#### [Work to complete]
Take from the listing each line that has the string "xcount".

== == ==

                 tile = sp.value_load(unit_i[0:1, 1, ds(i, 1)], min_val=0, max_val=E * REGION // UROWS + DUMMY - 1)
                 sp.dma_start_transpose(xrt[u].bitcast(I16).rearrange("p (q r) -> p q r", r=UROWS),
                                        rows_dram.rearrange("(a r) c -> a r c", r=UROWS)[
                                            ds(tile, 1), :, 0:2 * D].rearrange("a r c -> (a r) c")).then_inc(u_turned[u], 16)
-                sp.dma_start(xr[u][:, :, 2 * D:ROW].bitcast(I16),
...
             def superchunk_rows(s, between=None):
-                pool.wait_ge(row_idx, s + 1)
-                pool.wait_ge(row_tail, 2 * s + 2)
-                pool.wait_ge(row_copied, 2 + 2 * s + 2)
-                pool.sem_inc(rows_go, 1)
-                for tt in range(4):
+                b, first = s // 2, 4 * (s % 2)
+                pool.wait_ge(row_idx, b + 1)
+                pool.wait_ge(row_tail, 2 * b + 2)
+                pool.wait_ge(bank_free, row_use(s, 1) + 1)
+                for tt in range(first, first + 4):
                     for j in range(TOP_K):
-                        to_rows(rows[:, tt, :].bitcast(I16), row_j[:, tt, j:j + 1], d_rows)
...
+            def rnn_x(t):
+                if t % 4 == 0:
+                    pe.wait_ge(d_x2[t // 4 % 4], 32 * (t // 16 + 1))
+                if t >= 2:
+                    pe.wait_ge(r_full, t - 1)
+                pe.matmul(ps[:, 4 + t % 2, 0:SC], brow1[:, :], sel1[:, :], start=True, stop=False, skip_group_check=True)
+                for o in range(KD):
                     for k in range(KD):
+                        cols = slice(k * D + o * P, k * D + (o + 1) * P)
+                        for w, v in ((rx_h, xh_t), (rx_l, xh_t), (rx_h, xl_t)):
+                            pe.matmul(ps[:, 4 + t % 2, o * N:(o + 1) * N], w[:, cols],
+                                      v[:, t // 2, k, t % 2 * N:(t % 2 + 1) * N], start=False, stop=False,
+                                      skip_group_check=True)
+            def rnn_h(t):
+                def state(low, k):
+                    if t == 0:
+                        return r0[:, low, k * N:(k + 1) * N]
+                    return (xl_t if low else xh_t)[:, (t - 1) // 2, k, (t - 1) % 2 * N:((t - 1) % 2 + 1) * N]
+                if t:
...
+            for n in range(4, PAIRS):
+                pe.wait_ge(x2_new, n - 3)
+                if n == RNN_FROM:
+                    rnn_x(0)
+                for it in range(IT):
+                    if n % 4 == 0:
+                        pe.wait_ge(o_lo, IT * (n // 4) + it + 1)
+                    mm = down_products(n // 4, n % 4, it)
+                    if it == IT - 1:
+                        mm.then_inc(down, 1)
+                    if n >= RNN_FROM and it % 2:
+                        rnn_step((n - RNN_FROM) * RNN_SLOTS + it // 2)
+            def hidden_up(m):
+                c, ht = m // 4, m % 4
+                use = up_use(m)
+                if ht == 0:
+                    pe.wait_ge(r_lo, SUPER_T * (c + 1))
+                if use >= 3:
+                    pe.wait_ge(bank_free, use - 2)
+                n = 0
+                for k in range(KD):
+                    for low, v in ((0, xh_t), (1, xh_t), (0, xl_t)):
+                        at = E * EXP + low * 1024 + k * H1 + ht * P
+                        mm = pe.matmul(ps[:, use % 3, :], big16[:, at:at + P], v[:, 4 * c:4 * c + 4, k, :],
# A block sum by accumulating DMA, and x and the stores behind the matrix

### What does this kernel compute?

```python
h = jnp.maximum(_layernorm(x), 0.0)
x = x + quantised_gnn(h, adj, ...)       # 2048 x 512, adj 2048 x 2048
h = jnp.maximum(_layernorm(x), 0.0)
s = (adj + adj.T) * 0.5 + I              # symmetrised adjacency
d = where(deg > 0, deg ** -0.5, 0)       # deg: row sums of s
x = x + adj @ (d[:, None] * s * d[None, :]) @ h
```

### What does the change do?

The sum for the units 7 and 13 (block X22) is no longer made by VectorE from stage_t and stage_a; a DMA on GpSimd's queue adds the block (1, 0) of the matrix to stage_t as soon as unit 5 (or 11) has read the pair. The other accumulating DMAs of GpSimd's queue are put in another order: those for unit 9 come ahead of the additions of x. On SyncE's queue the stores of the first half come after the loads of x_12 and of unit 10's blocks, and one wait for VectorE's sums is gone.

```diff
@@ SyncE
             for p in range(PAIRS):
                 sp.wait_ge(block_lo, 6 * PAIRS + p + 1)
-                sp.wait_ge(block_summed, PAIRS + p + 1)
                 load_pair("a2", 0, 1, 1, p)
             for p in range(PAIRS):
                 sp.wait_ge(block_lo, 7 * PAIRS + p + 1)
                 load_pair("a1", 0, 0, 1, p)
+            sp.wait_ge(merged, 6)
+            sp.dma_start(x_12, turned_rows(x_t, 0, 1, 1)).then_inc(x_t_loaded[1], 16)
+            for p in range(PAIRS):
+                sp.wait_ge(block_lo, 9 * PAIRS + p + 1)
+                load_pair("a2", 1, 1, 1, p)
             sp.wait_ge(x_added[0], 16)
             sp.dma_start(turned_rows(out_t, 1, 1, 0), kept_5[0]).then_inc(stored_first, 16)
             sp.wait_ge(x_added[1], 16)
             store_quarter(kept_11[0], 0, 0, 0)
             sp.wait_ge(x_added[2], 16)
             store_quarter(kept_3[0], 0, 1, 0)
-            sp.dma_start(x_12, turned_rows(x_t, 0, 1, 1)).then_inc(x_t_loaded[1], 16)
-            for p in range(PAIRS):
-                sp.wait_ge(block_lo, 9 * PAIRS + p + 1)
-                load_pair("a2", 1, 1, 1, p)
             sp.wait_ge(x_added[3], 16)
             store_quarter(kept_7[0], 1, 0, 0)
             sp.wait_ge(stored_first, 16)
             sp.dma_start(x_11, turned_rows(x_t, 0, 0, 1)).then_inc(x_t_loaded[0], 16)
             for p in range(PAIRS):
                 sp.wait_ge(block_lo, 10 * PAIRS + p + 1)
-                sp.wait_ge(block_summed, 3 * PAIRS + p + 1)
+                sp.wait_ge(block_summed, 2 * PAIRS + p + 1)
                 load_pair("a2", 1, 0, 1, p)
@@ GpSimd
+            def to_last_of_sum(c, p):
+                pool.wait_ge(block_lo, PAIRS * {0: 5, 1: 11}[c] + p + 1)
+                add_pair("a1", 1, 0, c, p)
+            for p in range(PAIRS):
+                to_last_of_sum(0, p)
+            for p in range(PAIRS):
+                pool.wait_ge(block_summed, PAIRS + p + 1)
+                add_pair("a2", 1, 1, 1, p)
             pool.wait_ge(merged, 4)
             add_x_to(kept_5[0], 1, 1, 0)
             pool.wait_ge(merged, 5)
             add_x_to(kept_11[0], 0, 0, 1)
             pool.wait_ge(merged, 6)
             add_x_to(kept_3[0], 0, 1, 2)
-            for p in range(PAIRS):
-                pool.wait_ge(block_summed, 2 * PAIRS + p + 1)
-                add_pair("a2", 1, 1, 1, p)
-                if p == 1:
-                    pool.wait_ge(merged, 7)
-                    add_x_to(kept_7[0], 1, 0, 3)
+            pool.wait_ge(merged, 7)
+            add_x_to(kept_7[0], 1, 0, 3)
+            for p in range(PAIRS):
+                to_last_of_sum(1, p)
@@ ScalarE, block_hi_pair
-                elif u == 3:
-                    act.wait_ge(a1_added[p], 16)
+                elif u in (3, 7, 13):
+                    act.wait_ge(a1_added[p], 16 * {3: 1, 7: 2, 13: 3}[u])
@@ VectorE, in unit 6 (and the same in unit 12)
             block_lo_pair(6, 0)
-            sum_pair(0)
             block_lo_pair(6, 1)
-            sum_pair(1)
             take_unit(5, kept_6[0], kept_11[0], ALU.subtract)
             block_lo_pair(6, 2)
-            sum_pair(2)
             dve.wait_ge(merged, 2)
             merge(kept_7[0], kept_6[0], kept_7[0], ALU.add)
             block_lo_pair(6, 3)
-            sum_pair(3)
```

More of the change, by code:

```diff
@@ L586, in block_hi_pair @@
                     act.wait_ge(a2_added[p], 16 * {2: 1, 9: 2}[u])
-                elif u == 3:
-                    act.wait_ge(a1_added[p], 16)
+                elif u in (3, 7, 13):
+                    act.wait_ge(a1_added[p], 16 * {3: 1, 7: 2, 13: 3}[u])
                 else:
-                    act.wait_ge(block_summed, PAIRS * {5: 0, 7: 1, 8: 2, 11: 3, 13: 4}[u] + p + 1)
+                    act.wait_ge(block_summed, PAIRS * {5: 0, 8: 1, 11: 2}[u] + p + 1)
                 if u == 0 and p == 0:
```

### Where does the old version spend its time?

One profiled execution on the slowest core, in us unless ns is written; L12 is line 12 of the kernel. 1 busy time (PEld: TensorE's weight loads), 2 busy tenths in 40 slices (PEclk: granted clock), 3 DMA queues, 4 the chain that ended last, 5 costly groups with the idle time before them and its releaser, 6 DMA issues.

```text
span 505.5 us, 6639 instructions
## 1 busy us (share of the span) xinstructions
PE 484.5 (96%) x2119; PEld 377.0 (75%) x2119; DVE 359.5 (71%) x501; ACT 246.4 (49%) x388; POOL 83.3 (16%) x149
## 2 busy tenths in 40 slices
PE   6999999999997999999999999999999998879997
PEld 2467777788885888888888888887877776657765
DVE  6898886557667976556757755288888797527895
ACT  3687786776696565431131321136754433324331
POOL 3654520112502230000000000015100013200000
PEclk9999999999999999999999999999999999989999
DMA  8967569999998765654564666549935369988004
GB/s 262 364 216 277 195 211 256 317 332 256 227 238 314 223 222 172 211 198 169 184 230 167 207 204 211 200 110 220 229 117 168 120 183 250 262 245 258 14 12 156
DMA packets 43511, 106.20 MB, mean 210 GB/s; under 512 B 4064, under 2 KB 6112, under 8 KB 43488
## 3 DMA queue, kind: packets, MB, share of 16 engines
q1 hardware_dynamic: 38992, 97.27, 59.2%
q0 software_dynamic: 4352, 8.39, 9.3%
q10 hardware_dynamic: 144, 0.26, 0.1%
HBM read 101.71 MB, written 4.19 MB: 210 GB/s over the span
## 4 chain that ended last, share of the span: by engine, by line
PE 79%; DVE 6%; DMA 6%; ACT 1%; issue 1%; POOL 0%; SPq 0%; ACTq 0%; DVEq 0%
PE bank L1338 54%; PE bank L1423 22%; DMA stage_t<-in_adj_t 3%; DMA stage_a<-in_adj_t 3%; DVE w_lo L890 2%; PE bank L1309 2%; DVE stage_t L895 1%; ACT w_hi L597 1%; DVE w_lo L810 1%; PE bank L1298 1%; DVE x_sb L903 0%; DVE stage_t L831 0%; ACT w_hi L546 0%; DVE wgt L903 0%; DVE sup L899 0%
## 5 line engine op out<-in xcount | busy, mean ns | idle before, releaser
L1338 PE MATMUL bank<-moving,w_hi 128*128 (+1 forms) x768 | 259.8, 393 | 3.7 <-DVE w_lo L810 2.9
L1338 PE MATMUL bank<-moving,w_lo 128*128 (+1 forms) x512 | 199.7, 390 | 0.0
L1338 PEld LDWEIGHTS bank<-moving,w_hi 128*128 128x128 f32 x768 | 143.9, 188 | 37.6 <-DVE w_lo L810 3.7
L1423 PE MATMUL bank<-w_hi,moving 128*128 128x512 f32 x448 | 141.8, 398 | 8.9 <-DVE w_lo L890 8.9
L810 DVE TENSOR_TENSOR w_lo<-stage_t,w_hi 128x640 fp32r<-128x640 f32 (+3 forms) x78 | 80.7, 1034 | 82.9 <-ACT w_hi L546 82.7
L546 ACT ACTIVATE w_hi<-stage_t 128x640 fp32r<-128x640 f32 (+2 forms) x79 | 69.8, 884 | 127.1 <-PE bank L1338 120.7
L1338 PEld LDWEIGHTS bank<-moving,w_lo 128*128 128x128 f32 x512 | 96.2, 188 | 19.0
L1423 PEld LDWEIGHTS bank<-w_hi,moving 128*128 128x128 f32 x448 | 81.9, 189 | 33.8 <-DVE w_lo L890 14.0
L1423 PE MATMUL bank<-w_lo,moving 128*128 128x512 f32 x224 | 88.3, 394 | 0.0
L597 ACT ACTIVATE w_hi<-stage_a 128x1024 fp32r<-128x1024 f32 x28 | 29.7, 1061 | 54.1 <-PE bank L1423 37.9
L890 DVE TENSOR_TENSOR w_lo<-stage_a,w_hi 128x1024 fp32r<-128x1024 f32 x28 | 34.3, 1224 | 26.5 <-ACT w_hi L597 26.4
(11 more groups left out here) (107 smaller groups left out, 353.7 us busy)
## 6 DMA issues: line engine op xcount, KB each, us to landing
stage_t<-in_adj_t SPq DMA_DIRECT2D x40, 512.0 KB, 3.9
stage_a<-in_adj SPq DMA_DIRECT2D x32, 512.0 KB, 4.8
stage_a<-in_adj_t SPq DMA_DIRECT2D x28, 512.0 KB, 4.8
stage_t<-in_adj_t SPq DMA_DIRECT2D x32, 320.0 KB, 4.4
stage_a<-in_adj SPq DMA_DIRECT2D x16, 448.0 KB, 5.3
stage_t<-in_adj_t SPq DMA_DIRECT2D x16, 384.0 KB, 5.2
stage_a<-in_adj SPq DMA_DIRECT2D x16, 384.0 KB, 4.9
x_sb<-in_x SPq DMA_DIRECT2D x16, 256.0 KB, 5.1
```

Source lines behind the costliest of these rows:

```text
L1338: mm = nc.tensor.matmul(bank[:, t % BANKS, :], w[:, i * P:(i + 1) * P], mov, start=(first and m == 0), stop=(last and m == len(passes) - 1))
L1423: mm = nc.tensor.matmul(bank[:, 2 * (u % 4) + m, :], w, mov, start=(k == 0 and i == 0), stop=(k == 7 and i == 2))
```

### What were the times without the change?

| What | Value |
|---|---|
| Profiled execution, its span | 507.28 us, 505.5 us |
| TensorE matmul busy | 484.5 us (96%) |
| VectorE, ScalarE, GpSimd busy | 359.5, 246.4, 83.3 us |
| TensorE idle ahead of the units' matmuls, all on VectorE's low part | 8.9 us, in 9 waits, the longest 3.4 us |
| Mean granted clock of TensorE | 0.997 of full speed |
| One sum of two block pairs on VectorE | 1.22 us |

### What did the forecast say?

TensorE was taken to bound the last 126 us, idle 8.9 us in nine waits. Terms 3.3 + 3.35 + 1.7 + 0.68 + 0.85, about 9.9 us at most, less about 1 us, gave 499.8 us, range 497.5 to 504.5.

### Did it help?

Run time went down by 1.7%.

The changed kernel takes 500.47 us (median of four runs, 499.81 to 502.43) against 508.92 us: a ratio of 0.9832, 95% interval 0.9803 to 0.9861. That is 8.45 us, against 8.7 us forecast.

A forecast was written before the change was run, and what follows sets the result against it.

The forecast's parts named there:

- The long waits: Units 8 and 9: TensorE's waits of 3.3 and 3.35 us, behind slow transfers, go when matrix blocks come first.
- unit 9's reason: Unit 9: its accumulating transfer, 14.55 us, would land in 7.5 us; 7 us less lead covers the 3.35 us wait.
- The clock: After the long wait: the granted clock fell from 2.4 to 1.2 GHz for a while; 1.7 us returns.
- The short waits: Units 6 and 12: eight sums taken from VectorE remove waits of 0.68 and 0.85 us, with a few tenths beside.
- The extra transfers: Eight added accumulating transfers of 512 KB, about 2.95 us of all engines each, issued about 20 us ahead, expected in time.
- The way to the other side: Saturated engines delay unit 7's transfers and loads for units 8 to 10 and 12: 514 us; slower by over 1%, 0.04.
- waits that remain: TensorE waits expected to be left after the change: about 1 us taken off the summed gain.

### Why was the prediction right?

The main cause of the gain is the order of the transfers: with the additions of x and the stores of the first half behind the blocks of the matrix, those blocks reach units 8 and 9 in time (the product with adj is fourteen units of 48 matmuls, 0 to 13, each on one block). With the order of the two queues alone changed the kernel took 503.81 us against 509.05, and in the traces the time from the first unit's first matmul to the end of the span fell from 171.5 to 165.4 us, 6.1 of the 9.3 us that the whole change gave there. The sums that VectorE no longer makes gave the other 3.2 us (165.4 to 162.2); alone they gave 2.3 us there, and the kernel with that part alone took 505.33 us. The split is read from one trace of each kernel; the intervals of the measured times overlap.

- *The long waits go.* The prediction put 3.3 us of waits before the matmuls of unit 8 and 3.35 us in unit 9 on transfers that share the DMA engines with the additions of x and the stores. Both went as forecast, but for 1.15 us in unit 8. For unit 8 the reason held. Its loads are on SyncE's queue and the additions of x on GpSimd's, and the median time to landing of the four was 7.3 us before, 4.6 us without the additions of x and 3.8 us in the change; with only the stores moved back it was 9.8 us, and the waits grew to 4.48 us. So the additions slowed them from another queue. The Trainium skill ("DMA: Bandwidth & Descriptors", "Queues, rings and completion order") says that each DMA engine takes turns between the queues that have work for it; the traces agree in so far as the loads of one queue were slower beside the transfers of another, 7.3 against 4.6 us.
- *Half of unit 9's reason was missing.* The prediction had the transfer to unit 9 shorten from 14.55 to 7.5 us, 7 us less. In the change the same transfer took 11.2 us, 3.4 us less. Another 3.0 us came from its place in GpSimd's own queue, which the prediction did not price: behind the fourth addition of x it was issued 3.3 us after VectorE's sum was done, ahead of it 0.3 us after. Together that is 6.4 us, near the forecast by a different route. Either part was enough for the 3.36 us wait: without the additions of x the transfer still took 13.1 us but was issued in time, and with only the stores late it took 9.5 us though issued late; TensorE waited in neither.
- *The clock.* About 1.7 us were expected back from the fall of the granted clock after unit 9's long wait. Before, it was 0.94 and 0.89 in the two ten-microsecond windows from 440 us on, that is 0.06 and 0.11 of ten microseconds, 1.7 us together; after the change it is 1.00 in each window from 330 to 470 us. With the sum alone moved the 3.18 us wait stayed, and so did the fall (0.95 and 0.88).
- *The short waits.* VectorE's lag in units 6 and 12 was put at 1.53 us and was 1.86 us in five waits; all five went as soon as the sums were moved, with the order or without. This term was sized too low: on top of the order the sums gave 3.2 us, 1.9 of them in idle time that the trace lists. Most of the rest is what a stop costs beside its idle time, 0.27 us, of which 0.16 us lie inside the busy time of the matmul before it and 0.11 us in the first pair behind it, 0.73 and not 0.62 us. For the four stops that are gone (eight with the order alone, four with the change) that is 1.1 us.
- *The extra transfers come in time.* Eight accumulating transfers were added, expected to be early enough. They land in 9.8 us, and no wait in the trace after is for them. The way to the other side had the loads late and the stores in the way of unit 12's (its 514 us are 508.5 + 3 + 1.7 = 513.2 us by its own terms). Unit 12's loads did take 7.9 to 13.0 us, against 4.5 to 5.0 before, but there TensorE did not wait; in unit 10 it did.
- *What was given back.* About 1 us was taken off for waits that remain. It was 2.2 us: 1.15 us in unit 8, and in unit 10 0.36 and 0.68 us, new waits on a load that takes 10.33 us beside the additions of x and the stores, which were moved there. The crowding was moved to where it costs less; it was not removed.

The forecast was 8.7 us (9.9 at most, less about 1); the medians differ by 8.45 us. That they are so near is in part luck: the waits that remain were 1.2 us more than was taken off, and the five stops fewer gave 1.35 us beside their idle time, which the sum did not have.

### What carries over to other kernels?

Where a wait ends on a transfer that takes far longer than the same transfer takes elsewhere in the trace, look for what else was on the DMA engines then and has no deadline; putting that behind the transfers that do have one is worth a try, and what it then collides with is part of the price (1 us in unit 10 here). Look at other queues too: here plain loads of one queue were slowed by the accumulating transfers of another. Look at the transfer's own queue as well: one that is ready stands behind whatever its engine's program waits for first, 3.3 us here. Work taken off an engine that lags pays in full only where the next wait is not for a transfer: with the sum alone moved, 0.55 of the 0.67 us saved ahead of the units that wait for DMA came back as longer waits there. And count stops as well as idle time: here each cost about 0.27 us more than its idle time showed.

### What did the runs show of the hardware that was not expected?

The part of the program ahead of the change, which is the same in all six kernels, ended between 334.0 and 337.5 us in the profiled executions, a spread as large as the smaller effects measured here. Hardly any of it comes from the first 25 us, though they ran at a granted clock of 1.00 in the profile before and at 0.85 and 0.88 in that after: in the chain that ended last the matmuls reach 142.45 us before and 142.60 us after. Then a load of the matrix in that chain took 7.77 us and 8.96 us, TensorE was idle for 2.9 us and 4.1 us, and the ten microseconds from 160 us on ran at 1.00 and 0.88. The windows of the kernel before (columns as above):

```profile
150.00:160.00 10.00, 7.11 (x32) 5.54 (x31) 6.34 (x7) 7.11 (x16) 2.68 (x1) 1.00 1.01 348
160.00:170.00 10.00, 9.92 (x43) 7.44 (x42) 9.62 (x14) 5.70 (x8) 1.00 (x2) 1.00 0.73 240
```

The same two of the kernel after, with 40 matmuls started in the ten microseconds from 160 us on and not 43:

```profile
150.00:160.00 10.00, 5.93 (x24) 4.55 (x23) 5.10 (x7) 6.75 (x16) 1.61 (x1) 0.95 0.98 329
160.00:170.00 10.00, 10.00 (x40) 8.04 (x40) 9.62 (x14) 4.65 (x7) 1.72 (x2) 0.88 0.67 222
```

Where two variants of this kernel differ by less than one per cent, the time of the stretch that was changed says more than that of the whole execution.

== == ==

#### [Response below]
## 5 line engine op out<-in xcount | busy, mean ns | idle before, releaser
## 6 DMA issues: line engine op xcount, KB each, us to landing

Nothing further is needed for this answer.